Councillors also argued that calling for the state to monitor the city would impinge on the council's powers.
"I believe that the current council will do the best job possible at looking at the problems of rent control," said Vice-Mayor Kenneth E. Reeves '72, chair of the rent control subcommittee. "It is not the majority of the poeple in this city who have problems with rent control."
"The agenda is not to subvert rent control but to make it better in this its 20th year," Reeves said. "It is important for people in Cambridge to know the system is being attacked by a small group of people."
Walsh countered that the city council was stifling the opinions of small property owners and not allowing all sides of the issues to be heard.
"It's like John the Baptist crying in the wilderness," Walsh said.
In other business, the council passed an order submitted by Councillor Francis H. Duehay '55 calling for a hearing to discuss the annual payments made by Harvard and MIT to the city as compesation for their tax-exempt properties.
"We are concerned with the acquisitions that Harvard has made in the last year or so and the long range impact of the loss of tax rolls," said Duehay.
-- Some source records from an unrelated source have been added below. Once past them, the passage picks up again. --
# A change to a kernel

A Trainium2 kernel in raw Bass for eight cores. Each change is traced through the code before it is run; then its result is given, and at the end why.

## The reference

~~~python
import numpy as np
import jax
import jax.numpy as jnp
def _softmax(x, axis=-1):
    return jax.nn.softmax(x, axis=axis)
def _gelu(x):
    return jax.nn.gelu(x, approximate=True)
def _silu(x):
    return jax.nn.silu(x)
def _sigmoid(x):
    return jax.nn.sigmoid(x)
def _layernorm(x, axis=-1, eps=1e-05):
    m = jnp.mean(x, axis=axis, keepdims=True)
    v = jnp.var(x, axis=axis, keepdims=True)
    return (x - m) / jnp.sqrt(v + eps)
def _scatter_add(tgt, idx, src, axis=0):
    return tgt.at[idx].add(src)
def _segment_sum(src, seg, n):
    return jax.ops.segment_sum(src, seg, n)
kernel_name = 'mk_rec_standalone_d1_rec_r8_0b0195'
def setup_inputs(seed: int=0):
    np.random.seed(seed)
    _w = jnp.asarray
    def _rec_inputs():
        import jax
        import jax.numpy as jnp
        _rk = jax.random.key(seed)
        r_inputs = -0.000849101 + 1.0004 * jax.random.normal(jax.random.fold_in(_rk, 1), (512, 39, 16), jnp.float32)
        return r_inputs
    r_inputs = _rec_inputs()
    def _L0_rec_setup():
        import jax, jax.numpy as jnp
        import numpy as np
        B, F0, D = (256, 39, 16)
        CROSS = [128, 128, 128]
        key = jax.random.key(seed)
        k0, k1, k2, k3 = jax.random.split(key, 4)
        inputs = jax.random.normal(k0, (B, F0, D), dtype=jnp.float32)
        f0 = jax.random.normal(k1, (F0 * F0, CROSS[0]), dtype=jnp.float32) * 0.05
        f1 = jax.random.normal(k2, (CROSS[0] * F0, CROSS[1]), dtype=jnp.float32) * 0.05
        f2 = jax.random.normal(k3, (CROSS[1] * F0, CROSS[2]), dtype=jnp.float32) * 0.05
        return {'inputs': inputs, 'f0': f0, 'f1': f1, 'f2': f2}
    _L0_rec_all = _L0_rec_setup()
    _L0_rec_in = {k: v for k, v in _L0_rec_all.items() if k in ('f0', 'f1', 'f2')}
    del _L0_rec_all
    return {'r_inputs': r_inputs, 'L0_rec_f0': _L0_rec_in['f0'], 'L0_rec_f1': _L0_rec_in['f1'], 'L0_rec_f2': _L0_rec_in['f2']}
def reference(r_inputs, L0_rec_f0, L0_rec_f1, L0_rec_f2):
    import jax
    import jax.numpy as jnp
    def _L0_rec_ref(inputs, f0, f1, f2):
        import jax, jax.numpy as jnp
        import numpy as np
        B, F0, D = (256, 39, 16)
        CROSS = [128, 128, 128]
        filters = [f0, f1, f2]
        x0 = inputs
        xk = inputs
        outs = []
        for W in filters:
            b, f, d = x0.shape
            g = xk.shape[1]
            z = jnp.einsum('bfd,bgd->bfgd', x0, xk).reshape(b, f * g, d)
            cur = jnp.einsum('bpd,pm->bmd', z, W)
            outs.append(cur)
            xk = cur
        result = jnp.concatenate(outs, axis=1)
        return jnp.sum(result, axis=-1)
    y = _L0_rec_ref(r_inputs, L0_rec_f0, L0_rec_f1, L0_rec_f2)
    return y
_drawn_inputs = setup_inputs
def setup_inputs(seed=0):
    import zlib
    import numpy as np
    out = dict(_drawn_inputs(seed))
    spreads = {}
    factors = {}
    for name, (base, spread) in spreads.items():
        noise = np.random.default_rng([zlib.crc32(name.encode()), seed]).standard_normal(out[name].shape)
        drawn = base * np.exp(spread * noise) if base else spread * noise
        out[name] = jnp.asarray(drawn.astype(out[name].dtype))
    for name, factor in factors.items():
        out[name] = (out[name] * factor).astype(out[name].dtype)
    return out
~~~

Duehay pointed to Harvard's acquisition of the Quality Motor Inn on Mass Ave., which has been earmarked for Law School housing, as a property that could be removed from the tax rolls. Duehay said that he wants compensation for any such properties to be worked into the current in-lieu-of-tax agreement.
In the past, Harvard community relations officials have said the University will compensate the city for properties that come off the tax rolls.
Harvard currently pays the city $969,170 annually as compensation for its tax-exempt affilated housing complexes such as Peabody terrace. While the contract governing the in lieu of tax contribution expired on December 31, 1988, Harvard has continued its payments for the last two fiscal years as if the old agreement were still in effect.
The city and the University have been negotiating the new agreement for the last two years, with Cambridge officials repeatedly insisting that they are near completion of a new deal.
"It is something very important," City Assessor Sally Powers said in an interview yesterday. "We are looking at it very carefully."